İşte Engin Duran'ın yaşam öyküsü önünüzdedir. Taslağını bir solukta okuduğum ilginç bir hikayeyle karşı karşıyasınız. Türkiye'nin farklı bölgelerinde geçirdiği çocukluk dönemi, okul anıları, kavgaları, korkuları ve karşılaştığı sıkıntıları belki size yabancı gelmiyor. İsa Mesih'in ona yönlendirdiği kişisel çağrı Engin'de yeni iniş ve çıkışlara sebep oldu. Daha önce duymuş olduğu
ve gerçek olarak kabul ettiği bütün önyargılarının bir bir yıkılması kendisinde yeni içsel çatışmalar yarattı. Ama sonunda Engin, kendisini seven ve onunla iş birliği yapmak isteyen yüce Tanrı'nın önünde, ''silahlarını'' indirip Mesih İsa'ya teslim oldu. Gelin ve bu yaşamın size de ''vaaz'' etmesine müsaade edin. Bendeniz onun yaşamına bakarak bugüne kadar teşvik verici, meydan okuyucu ve şükretmeye yönlendirici ''vaazlar'' duymaya devam ediyorum.


Çocukluğum...
1974'ün 14 Mayıs'ında Diyarbakır'da dünyaya geldim. Babam orduda astsubaydı. Annem, babam ve ağabeyim İstanbul'da oturuyorlarmış. Doğum vakti yaklaşınca babam, annemi, dayım ve anneannemin yanına göndermiş. O sıralarda dayım da Diyarbakır'da hava kuvvetlerinde astsubay olarak görevliymiş. Ben de böylece orada dünyaya gelmişim.
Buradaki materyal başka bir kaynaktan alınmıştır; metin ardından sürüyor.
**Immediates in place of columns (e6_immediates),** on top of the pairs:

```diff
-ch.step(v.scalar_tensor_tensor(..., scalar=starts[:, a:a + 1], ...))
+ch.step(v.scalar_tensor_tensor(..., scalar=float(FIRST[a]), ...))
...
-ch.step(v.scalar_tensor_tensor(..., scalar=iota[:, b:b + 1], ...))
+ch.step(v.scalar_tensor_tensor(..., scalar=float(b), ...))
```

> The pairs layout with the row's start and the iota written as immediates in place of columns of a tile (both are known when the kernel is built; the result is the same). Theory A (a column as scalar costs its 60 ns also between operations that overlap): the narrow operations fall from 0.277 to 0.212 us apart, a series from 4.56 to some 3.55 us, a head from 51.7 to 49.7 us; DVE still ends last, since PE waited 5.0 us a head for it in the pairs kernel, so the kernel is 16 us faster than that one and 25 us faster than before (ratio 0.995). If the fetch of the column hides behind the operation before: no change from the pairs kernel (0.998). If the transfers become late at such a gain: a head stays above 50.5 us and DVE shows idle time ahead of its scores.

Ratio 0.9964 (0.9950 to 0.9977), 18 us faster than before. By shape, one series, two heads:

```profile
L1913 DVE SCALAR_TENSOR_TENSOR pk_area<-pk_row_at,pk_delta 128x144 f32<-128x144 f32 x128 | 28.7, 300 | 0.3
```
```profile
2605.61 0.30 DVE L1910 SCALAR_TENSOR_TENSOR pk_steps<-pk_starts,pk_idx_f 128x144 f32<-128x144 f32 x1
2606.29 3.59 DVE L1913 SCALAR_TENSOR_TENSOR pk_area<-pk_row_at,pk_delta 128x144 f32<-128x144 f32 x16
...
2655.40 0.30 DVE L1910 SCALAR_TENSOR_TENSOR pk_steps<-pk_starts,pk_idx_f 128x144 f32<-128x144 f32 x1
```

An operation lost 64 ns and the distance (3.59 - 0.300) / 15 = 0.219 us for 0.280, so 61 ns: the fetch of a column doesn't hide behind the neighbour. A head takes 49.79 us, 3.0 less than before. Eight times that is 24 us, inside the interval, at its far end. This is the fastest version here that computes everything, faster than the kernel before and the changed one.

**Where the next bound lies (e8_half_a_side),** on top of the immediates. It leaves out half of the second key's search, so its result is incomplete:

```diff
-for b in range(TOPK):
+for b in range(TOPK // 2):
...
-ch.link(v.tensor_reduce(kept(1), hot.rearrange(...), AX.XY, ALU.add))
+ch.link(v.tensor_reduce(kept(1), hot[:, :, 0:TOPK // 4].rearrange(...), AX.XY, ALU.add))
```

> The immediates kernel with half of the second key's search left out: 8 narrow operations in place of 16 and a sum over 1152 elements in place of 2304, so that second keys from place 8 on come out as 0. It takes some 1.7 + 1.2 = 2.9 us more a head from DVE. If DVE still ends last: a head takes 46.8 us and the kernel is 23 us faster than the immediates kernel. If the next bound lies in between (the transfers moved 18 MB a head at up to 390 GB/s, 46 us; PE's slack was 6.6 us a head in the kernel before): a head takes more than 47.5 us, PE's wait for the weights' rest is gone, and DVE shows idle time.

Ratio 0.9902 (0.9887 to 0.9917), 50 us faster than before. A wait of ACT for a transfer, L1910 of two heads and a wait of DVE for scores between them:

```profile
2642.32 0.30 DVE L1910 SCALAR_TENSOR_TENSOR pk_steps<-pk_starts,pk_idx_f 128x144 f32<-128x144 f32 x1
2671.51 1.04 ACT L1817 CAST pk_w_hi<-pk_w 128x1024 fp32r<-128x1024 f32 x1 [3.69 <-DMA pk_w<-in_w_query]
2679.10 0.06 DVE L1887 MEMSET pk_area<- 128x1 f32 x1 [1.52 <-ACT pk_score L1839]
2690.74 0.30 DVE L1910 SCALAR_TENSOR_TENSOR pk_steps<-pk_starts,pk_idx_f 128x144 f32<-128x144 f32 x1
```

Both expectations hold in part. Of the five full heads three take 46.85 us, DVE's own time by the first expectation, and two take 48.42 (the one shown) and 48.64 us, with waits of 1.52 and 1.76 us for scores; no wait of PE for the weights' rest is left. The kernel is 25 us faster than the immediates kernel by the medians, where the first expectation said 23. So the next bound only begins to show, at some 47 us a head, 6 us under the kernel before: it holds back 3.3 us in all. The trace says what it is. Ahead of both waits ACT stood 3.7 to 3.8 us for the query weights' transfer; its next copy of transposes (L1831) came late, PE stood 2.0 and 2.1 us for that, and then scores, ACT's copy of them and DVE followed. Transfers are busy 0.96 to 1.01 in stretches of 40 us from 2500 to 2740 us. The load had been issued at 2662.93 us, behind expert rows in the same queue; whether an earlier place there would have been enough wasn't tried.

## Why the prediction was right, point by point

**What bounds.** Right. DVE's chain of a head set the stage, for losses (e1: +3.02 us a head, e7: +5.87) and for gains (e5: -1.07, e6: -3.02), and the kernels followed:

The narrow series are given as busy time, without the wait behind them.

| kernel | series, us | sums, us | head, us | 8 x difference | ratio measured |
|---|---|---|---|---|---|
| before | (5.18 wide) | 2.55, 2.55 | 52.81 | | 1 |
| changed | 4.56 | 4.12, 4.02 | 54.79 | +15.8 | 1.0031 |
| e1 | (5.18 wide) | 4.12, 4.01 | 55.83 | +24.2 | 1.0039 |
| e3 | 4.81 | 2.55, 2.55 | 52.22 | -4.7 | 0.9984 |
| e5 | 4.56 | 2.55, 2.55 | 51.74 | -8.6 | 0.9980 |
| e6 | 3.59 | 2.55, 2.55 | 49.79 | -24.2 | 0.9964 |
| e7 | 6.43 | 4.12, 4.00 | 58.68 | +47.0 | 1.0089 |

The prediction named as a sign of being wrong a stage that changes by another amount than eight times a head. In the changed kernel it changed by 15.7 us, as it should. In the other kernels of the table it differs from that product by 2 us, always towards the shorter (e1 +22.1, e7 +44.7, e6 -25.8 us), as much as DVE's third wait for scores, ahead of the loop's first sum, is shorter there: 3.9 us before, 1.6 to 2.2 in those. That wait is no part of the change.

Çocukluğuma dair pek fazla şey hatırlamıyorum. Hatırladığım birkaç şeyden birisi İstanbul'da Kartal semtinde, bahçeli, şirin bir evde oturmuş olduğumuzdur.

O yılarda Türkiye'de ne yazık ki, sağ ve sol guruplar arasında çatışmalar yaşanıyordu. Pek çok kişi bu çatışmalardan dalayı ya yaralanıyor, ya canından oluyor ya da tutuklanıyordu. Babam askeri cezaevlerinden birinde yöneticilerden biri olduğu için tehditler alıyordu. Bu tehditler sadece ona değil, ama tüm aile fertlerine yönelik oluyordu. Babamın bir gün yatak odasındaki elbise dolabını pencerenin önüne çektiğini ve diğer pencerelere de tahta çakmak suretiyle kapatarak evimizi bizim için daha güvenli bir yer haline getirmeye çalıştığını hatırlıyorum.

Ben ve ağabeyim diğer çocuklarla bazen evimizin biraz yakınındaki su birikintisinde oynardık. Bazen de yere kazdığımız bir çukura bir gazoz şişesi gömer ve sözde petrol kuyumuz varmış da petrol çıkartıyormuşuz gibi oynardık. Ağabeyim ilkokula gidiyordu, ama ben küçük olduğum için henüz okula gitmiyordum. 

Babamın tayini İstanbul'dan Kars'ın Sarıkamış ilçesine çıkmıştı. Babam Sarıkamış Cezaevi'nde müdür olarak çalışacaktı. ... Bizim yolculuk ettiğimiz gün Türkiye'de askeri darbe olmuştu ve askerler yönetime el koymuştu. O zamanlar altı yaşlarındayım.

Sarıkamış çok soğuk ve senenin büyük kısmını karlar içinde geçiren küçük fakat sevimli bir ilçeydi. Ne yazık ki, bizi etkileyen sadece Sarıkamış'ın soğukları olmayacaktı, ama bize derin bir acı da yaşayacaktı...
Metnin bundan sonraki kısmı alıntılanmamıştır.